* PROBLEM TO WORK ON
Treat the line containing "this part alone." as the first line of the answer and the last line of the data as its final line, reproducing every line between exactly.
START PROVIDED DATA
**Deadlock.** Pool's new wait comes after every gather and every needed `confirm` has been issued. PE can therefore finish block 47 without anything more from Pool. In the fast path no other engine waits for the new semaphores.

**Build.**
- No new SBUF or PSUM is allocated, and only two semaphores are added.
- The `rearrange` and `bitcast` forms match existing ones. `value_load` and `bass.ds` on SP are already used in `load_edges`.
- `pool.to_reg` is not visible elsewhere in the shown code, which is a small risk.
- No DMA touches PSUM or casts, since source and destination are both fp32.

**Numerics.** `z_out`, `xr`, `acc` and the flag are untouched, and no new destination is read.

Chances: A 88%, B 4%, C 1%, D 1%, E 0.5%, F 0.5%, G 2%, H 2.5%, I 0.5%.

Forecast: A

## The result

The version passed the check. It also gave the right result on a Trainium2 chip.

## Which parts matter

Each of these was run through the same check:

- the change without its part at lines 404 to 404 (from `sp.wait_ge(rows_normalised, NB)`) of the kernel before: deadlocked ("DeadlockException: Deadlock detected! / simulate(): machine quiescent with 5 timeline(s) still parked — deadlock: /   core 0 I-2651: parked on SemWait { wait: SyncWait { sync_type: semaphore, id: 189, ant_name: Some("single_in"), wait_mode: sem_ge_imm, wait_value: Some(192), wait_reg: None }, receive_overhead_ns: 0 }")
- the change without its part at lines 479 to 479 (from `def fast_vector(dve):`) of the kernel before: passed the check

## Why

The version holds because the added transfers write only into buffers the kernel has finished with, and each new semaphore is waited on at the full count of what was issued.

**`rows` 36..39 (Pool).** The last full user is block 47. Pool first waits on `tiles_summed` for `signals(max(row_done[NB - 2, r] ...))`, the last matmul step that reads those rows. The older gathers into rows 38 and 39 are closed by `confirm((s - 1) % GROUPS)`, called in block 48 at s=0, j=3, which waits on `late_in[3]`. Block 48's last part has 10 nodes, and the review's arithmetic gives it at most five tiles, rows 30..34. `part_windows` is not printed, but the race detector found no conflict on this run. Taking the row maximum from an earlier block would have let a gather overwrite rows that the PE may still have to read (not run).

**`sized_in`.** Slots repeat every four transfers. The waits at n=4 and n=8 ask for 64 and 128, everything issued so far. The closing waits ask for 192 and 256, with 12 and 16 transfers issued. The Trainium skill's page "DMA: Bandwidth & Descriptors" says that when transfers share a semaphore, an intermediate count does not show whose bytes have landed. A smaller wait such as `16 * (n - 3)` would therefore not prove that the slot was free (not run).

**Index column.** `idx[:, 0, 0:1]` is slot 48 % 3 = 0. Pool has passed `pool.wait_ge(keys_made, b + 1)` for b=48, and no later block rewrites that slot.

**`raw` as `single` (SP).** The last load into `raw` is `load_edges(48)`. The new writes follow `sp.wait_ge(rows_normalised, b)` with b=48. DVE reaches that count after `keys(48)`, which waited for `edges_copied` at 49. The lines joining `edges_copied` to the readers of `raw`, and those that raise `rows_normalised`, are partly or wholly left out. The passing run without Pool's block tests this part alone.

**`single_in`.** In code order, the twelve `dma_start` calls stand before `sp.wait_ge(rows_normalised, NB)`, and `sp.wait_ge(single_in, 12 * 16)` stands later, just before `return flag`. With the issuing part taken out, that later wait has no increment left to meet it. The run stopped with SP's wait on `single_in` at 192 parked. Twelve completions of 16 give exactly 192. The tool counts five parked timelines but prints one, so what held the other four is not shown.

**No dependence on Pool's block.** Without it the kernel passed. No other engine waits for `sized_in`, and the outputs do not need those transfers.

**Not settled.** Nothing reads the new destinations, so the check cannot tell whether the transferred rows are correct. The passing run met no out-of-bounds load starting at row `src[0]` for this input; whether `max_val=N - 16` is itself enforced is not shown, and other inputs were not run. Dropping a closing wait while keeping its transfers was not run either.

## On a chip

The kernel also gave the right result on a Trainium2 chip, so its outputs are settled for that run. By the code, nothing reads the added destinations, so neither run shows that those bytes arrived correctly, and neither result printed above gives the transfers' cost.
END PROVIDED DATA
* EXERCISE ANSWER
**`raw` as `single` (SP).** The last load into `raw` is `load_edges(48)`. The new writes follow `sp.wait_ge(rows_normalised, b)` with b=48. DVE reaches that count after `keys(48)`, which waited for `edges_copied` at 49. The lines joining `edges_copied` to the readers of `raw`, and those that raise `rows_normalised`, are partly or wholly left out. The passing run without Pool's block tests this part alone.

**`single_in`.** In code order, the twelve `dma_start` calls stand before `sp.wait_ge(rows_normalised, NB)`, and `sp.wait_ge(single_in, 12 * 16)` stands later, just before `return flag`. With the issuing part taken out, that later wait has no increment left to meet it. The run stopped with SP's wait on `single_in` at 192 parked. Twelve completions of 16 give exactly 192. The tool counts five parked timelines but prints one, so what held the other four is not shown.

**No dependence on Pool's block.** Without it the kernel passed. No other engine waits for `sized_in`, and the outputs do not need those transfers.

**Not settled.** Nothing reads the new destinations, so the check cannot tell whether the transferred rows are correct. The passing run met no out-of-bounds load starting at row `src[0]` for this input; whether `max_val=N - 16` is itself enforced is not shown, and other inputs were not run. Dropping a closing wait while keeping its transfers was not run either.

## On a chip

The kernel also gave the right result on a Trainium2 chip, so its outputs are settled for that run. By the code, nothing reads the added destinations, so neither run shows that those bytes arrived correctly, and neither result printed above gives the transfers' cost.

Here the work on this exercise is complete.